Autismus zu definieren ist komplex. In der Regel haben die Betroffenen schwache Filter für Außeneindrücke, alles prasselt ohne Unterscheidung auf sie ein, Stimmen zum Beispiel,
eigentlich alle Sinneseindrücke. Die oft Hochintelligenten haben mitunter Defizite im sozialen Miteinander und der Einordnung von Gefühlen – bei sich und anderen. Aber das ist ein unvollkommener Umriss dieses Phänomens. „Kennst du einen Autisten, kennst du nur einen Autisten“, zitiert Andreas Kroßner einen Spruch dazu. In kurz: Keiner ist wie der andere.
So ist es bei den beiden Brüdern. Jannis, der ältere, steht inzwischen auf der Südtribüne – mit Begleitung. „Er hat sich an die Geräuschkulisse gewöhnt“, sagt Vater Kroßner.
Paul, der jüngere Bruder, schätzt den Schutzraum und Mama und Papa an seiner Seite. Paul beobachtet das Spiel still, Jubelarien, Schimpfereien oder andere Fangesten zeigt er nicht. Paul ist der Typ Analytiker, er merkt sich sehr gut Statistiken: wann wer ein Tor geschossen hat und wie die Spiele ausgingen.

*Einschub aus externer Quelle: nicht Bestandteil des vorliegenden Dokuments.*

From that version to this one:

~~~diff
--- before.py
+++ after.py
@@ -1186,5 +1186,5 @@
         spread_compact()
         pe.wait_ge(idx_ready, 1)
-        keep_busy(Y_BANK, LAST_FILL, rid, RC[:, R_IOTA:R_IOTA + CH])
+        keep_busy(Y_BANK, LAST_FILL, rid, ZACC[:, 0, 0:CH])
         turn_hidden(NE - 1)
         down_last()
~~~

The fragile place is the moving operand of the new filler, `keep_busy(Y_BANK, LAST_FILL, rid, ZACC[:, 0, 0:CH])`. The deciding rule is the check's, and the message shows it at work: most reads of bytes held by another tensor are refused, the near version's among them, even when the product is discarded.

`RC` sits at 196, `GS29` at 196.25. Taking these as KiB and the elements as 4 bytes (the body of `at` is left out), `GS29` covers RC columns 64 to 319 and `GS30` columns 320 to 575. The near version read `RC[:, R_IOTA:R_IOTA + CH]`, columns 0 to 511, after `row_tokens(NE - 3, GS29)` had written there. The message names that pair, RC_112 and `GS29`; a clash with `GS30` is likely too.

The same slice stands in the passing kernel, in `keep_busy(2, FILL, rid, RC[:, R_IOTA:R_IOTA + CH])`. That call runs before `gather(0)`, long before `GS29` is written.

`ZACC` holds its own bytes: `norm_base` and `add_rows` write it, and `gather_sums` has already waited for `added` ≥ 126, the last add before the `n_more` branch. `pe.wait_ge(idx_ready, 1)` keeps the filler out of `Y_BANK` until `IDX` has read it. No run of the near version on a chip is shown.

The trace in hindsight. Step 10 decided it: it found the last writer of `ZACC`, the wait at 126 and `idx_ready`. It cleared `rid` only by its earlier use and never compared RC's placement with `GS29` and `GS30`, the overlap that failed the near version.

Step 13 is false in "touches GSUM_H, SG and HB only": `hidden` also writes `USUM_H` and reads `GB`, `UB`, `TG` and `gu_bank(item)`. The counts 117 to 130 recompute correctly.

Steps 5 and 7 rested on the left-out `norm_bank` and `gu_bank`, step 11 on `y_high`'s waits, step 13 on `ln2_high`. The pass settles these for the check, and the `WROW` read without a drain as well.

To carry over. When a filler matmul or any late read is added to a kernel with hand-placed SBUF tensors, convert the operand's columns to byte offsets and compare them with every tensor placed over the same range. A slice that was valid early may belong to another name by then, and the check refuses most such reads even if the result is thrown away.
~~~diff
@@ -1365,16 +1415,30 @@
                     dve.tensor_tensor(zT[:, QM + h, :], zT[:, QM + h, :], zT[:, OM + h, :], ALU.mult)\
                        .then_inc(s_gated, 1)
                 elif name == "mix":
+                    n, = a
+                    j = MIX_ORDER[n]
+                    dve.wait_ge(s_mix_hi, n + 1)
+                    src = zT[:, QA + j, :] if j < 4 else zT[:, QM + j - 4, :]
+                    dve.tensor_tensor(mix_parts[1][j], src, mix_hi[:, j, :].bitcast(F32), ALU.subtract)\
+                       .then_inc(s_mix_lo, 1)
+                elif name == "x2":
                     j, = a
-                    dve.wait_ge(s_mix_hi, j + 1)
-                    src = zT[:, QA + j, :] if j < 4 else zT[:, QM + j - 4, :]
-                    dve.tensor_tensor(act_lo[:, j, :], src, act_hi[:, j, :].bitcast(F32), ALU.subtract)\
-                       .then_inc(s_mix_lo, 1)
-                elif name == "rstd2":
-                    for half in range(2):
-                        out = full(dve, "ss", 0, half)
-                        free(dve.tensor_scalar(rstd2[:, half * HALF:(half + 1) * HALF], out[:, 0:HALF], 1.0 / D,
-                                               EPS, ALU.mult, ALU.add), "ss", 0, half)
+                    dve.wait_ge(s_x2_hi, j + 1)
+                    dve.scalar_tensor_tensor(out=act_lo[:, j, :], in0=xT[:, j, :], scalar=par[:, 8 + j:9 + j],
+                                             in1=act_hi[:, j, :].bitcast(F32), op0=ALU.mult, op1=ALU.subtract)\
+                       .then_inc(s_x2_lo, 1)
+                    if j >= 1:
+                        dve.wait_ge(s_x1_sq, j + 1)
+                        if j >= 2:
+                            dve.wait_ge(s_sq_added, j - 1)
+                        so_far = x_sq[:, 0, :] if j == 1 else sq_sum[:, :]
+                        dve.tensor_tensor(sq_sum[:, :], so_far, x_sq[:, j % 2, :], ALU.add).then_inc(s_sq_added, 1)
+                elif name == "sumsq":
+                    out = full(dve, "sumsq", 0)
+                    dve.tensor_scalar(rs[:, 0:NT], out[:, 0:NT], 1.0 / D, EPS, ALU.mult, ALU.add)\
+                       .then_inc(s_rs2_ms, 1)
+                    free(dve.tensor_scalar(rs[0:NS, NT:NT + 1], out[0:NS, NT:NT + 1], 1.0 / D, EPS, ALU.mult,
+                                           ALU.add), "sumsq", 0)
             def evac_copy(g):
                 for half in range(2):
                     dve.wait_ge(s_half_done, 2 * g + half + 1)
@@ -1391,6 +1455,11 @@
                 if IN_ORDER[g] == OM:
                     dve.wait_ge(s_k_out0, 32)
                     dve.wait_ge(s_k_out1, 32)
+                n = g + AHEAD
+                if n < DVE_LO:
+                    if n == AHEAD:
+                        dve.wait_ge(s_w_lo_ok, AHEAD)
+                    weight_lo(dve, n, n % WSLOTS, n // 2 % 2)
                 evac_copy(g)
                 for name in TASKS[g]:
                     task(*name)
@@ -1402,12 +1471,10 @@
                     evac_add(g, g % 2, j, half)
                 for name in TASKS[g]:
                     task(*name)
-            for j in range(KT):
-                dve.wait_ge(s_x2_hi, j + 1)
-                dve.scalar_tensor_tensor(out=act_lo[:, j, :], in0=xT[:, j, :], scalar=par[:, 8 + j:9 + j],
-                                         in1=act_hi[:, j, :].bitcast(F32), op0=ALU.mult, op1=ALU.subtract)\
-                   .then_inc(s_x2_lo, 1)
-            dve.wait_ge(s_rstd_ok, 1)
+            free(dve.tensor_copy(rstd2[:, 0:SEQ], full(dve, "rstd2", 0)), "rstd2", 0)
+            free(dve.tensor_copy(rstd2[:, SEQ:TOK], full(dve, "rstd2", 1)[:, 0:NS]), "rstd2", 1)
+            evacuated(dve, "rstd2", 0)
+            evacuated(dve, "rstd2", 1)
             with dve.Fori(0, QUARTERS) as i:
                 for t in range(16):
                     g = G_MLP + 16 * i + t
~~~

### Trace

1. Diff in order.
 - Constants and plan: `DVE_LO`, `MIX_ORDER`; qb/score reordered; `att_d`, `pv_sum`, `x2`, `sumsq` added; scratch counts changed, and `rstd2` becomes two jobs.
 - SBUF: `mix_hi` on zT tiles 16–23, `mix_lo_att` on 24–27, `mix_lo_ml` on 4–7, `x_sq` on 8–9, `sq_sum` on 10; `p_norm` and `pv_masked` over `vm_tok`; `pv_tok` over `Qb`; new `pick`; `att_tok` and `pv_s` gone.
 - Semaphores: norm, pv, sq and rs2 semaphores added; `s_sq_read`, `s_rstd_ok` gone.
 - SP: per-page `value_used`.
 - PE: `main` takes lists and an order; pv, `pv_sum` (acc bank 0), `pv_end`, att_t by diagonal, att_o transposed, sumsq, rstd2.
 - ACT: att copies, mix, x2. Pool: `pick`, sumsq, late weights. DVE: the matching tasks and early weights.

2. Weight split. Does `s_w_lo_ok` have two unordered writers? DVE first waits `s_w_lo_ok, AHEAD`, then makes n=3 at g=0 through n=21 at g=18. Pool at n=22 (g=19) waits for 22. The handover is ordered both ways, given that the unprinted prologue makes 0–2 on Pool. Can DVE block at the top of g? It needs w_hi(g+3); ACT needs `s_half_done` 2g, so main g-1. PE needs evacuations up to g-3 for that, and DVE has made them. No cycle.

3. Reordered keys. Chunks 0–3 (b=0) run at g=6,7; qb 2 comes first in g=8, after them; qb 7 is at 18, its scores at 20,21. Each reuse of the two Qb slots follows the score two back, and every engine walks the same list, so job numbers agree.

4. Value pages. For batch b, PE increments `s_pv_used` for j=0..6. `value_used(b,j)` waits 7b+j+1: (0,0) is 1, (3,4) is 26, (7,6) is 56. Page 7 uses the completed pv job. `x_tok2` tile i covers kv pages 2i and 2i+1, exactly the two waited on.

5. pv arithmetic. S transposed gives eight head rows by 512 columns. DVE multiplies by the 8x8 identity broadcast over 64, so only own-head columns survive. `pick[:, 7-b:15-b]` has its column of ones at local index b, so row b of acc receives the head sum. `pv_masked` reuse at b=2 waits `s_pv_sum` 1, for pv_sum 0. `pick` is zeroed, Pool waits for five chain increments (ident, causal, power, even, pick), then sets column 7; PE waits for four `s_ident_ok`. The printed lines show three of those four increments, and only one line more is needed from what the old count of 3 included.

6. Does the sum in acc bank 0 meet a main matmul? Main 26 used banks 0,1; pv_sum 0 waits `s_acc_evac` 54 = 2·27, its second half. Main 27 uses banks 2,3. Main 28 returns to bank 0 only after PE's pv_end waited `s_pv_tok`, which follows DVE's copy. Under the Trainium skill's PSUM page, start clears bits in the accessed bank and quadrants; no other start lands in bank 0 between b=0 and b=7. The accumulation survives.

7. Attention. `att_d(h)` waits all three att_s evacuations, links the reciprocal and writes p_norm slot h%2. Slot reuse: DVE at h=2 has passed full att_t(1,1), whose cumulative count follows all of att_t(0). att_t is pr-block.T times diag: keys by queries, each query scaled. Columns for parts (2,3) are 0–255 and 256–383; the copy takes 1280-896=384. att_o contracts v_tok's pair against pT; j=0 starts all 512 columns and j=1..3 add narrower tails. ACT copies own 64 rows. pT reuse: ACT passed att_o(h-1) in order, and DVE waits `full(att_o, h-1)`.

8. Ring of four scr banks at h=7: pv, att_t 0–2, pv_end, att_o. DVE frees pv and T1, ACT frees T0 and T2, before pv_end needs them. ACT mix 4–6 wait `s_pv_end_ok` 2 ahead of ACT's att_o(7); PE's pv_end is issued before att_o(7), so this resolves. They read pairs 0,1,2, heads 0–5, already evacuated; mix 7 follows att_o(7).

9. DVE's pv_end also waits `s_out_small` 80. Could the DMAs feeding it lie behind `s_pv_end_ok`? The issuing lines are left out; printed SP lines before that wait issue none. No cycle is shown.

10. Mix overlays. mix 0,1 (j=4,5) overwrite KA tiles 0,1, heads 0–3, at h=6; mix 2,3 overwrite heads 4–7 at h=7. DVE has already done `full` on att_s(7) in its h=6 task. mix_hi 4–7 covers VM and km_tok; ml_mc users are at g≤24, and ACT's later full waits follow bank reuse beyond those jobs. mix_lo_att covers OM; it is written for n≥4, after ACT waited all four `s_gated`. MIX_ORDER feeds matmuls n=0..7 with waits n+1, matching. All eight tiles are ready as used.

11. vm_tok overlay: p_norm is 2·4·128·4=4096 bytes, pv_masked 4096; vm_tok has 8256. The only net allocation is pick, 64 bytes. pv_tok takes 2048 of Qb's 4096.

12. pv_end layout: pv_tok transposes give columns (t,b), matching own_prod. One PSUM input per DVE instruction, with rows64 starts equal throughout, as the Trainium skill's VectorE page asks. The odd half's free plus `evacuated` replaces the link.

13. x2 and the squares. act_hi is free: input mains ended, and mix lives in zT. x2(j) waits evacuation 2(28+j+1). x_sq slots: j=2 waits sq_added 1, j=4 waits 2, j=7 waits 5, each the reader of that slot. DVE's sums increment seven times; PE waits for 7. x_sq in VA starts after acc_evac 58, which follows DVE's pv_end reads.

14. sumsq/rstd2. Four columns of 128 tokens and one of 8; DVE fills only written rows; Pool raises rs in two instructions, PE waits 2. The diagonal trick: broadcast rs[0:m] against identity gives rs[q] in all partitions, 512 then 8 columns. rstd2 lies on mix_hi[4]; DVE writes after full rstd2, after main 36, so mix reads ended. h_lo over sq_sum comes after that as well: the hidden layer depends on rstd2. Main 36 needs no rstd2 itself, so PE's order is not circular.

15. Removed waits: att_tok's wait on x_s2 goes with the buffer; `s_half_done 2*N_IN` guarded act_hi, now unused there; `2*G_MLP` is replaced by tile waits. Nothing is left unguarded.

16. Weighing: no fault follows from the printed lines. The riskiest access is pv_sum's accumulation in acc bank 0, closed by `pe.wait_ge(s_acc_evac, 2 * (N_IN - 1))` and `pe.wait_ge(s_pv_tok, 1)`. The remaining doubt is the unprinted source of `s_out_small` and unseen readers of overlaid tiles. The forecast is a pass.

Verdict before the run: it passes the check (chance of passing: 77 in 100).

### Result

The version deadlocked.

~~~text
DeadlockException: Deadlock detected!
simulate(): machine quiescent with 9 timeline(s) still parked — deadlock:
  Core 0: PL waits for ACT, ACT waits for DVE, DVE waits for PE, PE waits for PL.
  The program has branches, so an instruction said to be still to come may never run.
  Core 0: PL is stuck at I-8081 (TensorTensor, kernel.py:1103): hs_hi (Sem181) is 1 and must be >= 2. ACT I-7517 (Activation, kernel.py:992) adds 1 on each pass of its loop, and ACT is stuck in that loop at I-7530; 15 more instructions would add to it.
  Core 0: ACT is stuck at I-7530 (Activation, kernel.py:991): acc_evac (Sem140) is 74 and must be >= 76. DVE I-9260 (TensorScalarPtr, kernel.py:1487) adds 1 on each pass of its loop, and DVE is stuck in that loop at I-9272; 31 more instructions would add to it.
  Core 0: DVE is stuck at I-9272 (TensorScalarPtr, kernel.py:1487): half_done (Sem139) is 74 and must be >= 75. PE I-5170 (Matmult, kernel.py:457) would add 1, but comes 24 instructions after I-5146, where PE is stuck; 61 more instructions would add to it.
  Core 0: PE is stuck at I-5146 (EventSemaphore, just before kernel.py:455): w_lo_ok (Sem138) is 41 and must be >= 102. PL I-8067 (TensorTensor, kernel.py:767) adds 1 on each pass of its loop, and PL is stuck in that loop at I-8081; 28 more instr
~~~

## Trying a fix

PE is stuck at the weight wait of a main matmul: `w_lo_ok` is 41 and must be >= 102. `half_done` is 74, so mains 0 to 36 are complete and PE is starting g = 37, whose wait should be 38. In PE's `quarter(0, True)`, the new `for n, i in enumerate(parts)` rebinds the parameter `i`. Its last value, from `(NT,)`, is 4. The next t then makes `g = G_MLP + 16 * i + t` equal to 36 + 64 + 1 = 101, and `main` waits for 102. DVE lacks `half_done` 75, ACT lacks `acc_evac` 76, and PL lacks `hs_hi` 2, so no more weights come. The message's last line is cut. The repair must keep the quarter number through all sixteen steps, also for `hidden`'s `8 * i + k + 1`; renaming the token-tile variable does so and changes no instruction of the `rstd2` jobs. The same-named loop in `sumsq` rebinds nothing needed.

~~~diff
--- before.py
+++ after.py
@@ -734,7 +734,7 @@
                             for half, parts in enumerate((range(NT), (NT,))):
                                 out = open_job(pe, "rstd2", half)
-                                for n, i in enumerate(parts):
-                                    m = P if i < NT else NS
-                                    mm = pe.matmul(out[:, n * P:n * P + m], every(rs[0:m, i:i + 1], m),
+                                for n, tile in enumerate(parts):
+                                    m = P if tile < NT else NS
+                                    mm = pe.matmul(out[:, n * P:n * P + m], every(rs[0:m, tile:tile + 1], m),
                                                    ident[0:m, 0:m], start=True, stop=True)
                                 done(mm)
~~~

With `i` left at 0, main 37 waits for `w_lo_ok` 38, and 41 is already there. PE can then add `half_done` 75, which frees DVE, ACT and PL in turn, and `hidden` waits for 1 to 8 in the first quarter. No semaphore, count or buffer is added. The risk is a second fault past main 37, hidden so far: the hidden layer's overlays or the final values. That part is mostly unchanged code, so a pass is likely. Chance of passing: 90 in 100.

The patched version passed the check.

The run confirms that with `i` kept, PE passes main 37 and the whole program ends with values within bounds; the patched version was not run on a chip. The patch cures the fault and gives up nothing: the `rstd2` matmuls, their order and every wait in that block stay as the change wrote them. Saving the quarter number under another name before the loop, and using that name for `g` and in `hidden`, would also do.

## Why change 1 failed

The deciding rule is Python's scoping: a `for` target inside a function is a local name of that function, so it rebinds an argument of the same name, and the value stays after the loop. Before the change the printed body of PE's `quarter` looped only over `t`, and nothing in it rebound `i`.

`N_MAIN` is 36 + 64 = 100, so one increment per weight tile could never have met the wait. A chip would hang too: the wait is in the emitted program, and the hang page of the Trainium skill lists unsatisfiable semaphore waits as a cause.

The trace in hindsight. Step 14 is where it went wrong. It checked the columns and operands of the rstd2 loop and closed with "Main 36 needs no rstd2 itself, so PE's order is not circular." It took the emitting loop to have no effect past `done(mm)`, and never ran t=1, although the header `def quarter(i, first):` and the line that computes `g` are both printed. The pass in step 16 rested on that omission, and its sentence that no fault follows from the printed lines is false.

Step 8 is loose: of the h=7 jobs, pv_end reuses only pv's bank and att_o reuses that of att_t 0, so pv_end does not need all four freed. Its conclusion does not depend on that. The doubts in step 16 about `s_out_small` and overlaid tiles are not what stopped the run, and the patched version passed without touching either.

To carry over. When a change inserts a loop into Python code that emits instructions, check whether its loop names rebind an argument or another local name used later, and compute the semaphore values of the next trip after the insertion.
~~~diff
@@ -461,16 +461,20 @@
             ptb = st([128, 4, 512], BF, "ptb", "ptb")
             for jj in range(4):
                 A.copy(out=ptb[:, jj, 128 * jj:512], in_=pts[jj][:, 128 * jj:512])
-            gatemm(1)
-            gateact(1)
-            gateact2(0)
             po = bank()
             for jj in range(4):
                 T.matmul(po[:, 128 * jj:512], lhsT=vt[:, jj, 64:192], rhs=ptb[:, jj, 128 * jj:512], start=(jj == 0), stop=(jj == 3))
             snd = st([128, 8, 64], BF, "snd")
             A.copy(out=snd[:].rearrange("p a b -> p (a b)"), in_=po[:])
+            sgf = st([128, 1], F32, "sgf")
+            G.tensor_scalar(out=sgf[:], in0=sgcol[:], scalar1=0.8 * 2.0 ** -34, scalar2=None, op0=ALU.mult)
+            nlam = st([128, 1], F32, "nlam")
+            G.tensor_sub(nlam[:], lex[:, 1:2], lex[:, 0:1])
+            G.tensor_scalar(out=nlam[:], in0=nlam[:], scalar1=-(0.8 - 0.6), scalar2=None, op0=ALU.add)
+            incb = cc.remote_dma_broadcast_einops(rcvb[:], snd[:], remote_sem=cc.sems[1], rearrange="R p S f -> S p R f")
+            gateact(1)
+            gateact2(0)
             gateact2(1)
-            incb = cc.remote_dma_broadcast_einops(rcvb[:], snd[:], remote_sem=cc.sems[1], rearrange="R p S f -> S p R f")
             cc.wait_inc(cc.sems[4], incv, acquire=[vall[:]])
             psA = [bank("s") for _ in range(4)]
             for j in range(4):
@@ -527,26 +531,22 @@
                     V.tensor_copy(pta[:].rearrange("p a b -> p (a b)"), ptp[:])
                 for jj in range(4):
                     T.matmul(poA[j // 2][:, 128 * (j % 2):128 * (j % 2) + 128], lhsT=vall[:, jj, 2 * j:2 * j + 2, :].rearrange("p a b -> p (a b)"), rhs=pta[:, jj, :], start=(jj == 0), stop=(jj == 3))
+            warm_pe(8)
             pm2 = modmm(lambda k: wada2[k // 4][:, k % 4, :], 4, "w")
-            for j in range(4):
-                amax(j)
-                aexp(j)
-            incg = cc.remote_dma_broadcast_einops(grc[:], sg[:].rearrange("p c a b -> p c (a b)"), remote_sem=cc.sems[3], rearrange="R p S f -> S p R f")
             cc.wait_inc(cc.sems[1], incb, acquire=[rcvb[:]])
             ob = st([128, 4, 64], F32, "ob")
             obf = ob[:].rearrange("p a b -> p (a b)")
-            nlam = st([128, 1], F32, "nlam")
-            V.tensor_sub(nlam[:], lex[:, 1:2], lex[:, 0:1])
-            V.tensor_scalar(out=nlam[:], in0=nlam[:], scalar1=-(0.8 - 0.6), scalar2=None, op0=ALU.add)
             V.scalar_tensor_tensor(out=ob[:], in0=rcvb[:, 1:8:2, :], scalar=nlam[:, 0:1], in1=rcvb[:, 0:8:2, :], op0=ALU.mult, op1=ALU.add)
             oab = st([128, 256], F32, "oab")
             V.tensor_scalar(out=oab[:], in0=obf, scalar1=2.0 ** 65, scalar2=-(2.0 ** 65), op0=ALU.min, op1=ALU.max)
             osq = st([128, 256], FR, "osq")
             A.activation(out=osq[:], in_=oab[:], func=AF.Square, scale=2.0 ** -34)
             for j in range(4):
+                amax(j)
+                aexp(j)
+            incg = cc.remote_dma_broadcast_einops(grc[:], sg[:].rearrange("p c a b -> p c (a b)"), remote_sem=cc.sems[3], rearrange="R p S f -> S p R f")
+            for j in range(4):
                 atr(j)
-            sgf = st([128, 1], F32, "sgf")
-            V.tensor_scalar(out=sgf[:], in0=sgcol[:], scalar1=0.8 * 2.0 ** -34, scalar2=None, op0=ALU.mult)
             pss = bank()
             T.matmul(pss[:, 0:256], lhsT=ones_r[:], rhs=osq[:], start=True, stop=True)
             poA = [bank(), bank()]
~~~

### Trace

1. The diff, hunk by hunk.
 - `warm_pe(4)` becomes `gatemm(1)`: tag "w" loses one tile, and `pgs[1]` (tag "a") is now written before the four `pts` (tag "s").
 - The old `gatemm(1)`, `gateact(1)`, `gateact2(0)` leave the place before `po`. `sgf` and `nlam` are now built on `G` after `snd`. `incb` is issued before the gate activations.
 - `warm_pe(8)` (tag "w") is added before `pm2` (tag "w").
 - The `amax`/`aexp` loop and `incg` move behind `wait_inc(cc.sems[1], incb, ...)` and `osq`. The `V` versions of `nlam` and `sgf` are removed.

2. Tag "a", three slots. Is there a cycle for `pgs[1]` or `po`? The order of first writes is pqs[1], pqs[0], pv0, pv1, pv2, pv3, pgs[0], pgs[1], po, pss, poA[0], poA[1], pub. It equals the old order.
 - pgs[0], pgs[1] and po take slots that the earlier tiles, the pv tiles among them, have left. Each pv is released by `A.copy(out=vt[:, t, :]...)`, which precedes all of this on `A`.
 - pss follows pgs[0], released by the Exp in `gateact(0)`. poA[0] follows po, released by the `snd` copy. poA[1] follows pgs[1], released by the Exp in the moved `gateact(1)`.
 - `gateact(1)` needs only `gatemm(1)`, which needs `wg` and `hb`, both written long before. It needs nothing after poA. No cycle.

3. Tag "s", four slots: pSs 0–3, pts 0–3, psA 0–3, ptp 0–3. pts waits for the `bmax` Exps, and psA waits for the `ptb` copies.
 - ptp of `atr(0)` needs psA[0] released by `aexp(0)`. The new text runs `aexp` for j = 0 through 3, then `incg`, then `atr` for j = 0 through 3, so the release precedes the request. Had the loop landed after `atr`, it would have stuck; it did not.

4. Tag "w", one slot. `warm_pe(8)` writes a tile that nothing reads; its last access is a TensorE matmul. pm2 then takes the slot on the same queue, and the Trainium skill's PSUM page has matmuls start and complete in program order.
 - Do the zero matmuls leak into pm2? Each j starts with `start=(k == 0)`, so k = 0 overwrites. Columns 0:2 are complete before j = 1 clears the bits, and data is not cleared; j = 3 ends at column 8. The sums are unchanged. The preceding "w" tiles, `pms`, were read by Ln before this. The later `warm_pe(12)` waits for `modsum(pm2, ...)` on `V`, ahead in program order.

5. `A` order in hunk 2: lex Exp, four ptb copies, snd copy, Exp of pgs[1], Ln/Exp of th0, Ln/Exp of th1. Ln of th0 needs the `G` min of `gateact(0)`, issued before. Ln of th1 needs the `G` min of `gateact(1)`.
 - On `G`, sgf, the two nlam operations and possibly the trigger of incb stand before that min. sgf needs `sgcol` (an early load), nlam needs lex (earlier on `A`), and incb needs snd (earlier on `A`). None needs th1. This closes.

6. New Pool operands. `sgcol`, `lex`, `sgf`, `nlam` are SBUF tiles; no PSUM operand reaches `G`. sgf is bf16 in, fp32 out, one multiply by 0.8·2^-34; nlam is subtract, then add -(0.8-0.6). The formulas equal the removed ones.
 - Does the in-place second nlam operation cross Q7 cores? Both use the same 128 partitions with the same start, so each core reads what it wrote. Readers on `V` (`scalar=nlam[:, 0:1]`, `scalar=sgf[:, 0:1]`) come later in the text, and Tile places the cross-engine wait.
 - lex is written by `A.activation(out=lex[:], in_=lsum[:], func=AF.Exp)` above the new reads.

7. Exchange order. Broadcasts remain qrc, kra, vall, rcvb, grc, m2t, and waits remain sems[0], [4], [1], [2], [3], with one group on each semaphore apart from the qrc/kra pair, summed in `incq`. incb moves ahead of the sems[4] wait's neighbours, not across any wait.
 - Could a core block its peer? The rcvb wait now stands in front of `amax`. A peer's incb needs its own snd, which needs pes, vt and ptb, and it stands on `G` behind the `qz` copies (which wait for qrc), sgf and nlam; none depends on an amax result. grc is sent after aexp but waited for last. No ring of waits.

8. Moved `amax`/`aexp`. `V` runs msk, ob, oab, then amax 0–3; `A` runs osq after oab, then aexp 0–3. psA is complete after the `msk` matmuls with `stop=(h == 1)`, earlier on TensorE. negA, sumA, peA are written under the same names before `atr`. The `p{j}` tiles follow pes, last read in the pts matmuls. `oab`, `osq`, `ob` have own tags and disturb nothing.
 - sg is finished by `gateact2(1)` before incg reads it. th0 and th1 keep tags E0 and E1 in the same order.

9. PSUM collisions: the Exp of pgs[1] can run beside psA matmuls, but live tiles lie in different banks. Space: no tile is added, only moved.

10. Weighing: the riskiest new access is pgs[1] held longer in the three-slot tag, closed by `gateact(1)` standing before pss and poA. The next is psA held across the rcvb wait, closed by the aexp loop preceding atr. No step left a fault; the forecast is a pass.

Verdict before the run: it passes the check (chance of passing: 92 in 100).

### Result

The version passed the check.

Für den Behindertenbeauftragten Peter Heckmann ist die Autisten-Loge eine Herzensangelegenheit. „Es geht um Teilhabe und Spaß.“Der Zuspruch zeigt, dass er sein Ziel erreicht, nicht nur bei den Preußenfans aus Telgte. „Wir haben Gäste mit Autismus, die 300 Kilometer reisen, um bei uns Fußball zu erleben“, sagt er. Das sei ein Verdienst des Vereins, der ihn immer tatkräftig unterstütze.
Der gelernte Krankenpfleger und seine 30 ehrenamtlichen Helfer sorgen generell dafür, dass Fußballfreunde mit Handicap ins Stadion kommen können. „Wir haben 800 Plätze für Behinderte, von Krebskranken über Gehörlose, Blinde bis zu Rollstuhlfahrern.“Das ist vorbildlich, in dieser Sache ist Arminia Deutscher Meister – und gar ein Schwergewicht im internationalen Fußball.